Data records:
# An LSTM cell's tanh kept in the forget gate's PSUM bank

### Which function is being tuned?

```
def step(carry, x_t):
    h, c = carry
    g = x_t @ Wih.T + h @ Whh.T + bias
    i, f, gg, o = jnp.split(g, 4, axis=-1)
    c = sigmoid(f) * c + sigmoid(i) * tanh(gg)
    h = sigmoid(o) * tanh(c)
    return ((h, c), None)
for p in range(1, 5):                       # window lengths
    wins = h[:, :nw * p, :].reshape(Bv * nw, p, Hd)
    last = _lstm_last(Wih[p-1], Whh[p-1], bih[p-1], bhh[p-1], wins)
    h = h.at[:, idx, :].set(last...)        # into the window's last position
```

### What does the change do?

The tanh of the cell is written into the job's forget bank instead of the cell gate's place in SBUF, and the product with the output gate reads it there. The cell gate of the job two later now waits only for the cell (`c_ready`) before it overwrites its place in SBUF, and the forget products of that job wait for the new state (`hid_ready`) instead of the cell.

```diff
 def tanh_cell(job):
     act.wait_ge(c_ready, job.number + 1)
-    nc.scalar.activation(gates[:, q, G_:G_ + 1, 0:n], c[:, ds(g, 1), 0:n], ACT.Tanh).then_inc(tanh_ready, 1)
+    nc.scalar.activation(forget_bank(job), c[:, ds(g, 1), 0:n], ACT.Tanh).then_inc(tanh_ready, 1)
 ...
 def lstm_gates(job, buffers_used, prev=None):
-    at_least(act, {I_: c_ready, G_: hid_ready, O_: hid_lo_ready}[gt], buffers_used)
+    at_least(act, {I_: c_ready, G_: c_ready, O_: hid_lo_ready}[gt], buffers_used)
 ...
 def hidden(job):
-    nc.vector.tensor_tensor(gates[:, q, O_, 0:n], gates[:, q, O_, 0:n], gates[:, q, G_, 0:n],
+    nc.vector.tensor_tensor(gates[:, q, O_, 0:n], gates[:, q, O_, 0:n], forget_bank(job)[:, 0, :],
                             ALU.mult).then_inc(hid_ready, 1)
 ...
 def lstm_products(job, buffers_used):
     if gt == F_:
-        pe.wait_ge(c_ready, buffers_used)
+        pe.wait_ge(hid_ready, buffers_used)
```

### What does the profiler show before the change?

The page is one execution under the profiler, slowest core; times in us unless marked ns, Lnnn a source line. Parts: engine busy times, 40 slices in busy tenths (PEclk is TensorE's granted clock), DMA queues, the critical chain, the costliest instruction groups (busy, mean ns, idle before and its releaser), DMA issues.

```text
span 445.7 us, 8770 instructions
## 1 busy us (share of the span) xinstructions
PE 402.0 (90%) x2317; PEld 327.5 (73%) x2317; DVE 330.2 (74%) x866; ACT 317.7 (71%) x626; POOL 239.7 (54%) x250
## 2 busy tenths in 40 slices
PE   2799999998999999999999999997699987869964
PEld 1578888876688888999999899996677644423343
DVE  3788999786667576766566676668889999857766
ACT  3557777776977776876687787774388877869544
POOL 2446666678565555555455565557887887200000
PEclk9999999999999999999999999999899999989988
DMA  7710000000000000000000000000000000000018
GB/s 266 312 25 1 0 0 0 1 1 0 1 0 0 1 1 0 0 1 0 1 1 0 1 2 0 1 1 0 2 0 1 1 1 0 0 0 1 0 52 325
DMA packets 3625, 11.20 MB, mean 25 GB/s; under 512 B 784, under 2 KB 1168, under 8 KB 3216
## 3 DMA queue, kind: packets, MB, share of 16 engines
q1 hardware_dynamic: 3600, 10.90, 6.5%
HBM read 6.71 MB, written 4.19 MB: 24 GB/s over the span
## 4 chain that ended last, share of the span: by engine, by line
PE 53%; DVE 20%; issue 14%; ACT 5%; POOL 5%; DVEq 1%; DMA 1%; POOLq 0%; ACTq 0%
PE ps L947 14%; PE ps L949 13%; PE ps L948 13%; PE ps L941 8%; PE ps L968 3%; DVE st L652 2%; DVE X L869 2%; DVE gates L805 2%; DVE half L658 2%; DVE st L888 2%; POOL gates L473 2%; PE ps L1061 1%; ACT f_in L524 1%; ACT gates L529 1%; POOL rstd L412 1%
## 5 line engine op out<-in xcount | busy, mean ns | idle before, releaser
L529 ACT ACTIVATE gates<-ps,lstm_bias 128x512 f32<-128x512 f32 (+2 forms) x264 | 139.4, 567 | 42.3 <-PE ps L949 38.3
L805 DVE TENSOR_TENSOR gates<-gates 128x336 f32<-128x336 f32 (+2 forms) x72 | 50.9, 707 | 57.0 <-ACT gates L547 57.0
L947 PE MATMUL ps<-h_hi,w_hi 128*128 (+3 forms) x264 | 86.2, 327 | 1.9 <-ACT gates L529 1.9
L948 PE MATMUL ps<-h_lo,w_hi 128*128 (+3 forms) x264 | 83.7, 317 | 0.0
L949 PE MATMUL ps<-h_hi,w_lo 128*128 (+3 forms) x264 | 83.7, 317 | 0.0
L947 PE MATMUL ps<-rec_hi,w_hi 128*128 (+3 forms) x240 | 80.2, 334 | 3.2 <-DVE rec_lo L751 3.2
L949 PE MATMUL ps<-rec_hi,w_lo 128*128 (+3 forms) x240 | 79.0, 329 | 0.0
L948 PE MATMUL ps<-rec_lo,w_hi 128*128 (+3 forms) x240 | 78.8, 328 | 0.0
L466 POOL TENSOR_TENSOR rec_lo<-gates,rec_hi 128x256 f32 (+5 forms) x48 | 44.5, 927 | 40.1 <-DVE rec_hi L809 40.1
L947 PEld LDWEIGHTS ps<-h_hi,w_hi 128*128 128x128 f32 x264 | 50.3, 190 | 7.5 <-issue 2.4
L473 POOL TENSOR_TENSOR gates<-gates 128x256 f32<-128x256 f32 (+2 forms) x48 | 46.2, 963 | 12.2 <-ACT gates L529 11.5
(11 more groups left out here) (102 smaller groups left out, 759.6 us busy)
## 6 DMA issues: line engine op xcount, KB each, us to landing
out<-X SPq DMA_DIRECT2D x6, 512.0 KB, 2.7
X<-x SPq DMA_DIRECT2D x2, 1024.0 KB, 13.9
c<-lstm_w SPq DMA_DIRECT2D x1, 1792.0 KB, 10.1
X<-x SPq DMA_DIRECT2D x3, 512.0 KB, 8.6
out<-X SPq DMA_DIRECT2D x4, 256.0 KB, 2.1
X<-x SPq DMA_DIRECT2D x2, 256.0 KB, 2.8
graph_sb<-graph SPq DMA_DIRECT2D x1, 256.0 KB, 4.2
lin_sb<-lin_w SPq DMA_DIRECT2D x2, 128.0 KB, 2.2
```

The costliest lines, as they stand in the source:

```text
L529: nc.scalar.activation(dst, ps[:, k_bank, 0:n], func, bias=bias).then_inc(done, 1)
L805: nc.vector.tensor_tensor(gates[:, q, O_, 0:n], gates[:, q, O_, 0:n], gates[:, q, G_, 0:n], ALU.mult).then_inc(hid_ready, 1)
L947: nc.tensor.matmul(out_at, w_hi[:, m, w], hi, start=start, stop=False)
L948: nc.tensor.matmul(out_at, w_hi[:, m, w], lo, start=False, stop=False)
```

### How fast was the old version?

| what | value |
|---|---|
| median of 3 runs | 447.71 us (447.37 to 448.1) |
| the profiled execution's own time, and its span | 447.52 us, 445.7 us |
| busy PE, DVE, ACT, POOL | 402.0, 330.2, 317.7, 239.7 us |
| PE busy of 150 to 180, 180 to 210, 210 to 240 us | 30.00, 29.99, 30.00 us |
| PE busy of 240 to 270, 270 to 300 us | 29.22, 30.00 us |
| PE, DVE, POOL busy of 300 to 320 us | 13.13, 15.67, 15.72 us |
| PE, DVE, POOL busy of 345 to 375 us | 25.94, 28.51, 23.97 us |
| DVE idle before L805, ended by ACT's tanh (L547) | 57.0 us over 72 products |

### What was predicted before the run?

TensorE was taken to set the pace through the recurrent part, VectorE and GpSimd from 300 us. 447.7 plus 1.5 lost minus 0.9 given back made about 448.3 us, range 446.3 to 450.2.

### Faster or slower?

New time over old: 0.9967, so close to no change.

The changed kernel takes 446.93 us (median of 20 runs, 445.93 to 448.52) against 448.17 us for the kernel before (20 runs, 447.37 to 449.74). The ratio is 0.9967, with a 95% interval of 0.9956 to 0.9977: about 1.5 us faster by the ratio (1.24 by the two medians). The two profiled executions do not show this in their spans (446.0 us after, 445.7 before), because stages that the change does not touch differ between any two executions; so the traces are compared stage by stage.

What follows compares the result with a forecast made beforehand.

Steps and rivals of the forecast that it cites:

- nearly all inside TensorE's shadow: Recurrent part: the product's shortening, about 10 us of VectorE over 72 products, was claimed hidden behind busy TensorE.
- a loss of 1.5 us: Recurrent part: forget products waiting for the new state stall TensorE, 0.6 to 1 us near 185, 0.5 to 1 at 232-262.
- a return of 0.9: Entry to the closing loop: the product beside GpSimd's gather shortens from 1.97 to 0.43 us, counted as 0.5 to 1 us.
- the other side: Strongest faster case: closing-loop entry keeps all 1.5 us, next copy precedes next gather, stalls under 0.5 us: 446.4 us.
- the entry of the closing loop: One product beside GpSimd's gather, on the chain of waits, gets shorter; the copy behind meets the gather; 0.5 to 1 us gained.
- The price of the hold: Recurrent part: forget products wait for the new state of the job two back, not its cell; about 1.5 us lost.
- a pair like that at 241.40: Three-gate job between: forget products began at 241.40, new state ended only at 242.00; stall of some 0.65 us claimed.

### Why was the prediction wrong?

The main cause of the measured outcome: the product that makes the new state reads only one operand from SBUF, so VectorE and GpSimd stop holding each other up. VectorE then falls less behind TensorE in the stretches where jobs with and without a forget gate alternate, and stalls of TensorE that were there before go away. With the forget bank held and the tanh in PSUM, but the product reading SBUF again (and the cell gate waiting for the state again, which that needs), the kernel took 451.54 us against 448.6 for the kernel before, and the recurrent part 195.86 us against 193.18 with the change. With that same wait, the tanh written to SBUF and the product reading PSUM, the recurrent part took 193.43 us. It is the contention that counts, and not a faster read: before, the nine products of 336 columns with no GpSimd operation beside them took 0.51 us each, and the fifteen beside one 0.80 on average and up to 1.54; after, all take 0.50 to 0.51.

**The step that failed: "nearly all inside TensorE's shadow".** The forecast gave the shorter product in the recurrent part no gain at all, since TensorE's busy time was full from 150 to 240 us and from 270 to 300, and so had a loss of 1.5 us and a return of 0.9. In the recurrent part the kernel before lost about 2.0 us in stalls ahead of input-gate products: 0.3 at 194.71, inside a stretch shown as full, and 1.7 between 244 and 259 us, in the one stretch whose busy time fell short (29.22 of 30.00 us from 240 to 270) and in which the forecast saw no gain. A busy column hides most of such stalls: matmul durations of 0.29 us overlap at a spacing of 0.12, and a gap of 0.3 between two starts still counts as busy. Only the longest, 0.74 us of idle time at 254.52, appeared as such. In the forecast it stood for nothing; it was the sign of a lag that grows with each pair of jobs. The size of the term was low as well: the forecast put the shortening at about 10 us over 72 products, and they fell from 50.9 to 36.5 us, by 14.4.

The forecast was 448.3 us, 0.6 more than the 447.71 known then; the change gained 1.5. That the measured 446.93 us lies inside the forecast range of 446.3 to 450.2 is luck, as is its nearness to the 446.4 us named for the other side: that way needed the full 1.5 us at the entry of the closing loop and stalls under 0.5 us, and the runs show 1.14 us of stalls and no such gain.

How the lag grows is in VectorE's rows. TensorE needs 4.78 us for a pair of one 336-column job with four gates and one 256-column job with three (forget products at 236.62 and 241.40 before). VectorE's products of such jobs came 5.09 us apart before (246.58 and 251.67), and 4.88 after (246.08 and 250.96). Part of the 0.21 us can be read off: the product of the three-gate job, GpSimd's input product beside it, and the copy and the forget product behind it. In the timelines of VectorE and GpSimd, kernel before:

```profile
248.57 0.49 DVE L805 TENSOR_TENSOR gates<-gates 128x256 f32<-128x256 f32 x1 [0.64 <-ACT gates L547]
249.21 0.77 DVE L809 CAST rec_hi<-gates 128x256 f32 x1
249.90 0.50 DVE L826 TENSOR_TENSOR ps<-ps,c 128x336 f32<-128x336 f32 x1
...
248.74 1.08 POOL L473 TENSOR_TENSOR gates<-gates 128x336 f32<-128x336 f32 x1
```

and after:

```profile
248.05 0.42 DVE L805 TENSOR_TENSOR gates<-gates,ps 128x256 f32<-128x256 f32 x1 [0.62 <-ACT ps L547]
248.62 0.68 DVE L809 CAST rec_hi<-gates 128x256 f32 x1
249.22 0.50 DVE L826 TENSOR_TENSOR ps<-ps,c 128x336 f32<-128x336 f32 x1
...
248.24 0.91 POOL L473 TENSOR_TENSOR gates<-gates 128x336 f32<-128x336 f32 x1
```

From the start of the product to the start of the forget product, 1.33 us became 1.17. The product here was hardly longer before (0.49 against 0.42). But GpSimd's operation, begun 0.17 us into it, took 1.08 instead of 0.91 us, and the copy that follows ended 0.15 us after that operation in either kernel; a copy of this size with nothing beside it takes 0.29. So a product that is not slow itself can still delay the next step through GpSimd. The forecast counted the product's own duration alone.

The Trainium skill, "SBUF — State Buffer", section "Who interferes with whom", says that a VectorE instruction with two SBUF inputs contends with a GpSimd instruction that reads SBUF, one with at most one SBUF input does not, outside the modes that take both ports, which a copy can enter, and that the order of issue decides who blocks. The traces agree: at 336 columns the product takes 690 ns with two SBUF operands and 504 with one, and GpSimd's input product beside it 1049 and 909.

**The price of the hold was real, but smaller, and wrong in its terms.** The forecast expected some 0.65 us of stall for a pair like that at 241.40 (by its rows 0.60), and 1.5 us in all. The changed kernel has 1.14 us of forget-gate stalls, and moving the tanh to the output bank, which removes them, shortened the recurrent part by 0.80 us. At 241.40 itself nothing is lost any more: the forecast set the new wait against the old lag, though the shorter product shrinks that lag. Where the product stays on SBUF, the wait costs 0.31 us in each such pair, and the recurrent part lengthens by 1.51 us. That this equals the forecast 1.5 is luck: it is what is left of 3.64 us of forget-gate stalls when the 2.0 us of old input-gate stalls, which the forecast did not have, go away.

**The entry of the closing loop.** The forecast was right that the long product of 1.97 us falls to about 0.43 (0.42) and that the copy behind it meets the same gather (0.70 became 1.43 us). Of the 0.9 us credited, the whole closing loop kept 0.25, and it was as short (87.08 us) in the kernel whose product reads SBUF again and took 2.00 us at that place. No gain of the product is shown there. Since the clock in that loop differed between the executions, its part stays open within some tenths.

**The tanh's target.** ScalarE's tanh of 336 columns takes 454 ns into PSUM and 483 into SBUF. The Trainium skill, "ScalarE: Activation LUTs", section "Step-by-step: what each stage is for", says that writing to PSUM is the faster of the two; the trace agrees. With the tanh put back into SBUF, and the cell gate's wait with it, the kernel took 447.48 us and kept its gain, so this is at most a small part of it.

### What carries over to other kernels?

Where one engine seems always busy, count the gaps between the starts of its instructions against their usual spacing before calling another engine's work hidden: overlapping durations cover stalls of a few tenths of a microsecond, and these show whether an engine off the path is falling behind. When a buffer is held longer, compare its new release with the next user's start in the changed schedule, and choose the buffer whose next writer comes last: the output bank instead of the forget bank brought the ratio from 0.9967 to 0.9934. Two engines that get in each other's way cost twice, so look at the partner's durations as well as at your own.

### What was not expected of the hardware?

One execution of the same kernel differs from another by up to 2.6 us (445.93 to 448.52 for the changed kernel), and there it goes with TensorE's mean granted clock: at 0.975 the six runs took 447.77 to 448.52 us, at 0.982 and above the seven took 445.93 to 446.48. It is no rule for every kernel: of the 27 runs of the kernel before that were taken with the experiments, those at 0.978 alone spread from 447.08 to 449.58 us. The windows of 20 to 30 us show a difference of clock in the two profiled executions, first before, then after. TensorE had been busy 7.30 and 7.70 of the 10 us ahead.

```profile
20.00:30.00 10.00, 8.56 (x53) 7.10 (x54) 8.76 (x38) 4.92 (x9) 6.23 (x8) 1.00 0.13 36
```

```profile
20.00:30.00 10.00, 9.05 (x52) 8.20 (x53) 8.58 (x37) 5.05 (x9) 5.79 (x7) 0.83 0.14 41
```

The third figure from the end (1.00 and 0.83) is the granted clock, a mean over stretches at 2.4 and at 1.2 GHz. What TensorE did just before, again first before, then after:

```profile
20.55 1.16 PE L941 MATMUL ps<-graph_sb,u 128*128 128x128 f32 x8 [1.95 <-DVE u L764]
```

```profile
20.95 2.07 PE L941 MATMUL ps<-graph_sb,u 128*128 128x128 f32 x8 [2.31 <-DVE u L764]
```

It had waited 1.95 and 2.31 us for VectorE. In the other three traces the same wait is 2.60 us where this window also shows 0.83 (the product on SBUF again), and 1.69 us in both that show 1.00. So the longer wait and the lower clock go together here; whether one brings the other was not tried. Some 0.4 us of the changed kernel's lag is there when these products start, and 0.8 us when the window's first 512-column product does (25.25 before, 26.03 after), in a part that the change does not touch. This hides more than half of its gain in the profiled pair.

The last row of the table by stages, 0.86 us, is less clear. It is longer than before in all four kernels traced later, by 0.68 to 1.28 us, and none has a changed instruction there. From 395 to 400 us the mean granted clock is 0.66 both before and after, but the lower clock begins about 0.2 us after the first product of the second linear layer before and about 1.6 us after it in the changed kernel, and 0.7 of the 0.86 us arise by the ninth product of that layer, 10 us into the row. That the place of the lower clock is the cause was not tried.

Required action: All lines of the records above that carry the word "made" should be listed.

Exercise response:
TensorE was taken to set the pace through the recurrent part, VectorE and GpSimd from 300 us. 447.7 plus 1.5 lost minus 0.9 given back made about 448.3 us, range 446.3 to 450.2.
What follows compares the result with a forecast made beforehand.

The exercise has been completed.